** Opening Exercise input block **
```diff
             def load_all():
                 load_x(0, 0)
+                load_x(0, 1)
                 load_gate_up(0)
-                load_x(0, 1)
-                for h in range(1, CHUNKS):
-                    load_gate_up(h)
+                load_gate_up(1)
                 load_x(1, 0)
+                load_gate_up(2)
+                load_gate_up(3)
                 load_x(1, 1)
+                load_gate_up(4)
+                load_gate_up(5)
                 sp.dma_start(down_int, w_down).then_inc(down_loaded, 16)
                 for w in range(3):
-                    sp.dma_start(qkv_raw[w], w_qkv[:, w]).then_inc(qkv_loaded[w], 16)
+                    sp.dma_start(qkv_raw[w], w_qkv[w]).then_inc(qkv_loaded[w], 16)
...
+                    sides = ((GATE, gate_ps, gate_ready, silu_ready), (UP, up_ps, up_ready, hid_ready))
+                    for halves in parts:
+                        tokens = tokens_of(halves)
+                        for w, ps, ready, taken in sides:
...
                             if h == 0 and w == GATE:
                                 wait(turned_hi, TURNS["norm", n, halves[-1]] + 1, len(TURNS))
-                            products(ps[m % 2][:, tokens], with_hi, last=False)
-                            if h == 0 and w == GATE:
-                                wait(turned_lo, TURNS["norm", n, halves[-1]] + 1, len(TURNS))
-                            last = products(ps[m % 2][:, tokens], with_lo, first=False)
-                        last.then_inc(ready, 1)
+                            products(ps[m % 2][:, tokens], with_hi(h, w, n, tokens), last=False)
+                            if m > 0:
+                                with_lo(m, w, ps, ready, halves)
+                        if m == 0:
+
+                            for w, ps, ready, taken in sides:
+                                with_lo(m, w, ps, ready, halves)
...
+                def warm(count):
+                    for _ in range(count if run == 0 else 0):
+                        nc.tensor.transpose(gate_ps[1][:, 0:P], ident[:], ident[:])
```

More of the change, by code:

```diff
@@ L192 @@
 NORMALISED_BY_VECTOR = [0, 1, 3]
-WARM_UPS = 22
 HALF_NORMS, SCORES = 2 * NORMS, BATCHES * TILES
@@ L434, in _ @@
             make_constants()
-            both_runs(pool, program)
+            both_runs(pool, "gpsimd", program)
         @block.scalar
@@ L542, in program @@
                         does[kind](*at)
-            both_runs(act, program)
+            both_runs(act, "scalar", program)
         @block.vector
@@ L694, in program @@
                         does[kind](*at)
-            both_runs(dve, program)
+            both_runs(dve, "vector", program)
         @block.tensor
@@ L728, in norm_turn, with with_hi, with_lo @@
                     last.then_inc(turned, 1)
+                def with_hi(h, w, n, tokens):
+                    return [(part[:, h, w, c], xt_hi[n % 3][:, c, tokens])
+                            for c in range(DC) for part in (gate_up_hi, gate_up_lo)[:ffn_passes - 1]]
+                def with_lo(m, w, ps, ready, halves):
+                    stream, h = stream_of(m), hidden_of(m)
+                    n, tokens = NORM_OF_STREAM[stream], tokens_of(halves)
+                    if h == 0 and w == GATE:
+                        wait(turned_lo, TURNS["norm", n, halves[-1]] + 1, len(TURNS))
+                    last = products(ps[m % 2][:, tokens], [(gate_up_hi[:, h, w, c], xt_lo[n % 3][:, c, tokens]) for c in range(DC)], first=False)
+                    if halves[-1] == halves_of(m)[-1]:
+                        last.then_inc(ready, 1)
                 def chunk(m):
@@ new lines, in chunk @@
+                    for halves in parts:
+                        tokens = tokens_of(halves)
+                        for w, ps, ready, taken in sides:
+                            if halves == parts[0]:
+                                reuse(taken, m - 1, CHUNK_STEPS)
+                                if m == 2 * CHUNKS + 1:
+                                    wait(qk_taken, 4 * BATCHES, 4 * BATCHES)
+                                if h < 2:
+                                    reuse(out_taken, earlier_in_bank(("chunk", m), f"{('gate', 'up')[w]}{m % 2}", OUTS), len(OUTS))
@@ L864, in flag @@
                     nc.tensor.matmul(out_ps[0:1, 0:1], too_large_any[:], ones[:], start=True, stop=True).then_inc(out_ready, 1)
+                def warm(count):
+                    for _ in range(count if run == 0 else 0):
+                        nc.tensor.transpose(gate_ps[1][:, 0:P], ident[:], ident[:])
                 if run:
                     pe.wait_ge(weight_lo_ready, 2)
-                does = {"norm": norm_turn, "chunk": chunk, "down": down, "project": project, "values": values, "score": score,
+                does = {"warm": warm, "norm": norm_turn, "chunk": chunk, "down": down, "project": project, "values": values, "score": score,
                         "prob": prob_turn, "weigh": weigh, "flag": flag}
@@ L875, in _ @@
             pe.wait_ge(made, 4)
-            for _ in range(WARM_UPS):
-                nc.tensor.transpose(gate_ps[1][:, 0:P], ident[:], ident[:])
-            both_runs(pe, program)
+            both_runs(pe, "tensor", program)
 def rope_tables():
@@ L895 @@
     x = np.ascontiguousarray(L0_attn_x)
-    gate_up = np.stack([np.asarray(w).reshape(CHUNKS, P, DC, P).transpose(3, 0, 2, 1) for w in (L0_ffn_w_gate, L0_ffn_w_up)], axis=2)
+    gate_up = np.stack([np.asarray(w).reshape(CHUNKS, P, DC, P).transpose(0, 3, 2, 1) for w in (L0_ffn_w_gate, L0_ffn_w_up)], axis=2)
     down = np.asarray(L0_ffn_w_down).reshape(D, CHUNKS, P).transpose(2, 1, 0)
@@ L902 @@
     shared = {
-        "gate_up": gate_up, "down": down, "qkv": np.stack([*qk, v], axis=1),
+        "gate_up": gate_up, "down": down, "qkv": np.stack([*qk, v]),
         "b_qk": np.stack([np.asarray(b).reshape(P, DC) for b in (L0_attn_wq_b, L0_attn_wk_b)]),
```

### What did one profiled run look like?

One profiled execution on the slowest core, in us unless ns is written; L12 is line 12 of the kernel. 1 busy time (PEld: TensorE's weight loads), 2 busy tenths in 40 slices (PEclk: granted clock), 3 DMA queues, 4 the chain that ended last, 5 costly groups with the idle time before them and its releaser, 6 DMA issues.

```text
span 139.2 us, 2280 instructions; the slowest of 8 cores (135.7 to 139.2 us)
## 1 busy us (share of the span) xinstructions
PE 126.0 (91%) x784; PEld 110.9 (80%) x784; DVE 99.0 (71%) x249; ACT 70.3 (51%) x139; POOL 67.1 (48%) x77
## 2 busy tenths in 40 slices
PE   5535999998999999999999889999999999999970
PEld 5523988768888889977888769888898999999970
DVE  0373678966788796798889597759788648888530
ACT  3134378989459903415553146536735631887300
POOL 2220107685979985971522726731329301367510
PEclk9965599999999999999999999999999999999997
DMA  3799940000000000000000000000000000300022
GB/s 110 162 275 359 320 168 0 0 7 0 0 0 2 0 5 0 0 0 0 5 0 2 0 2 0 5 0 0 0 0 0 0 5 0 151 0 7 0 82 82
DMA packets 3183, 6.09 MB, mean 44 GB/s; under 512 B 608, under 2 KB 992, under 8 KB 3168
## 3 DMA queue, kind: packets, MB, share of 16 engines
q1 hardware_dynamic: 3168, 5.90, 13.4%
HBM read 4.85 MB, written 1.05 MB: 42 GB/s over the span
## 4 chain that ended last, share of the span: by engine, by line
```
** Closing Exercise input block **
Copy, from the data above, every line where the word "reuse" appears.

▶ Task result
+                                reuse(taken, m - 1, CHUNK_STEPS)
+                                    reuse(out_taken, earlier_in_bank(("chunk", m), f"{('gate', 'up')[w]}{m % 2}", OUTS), len(OUTS))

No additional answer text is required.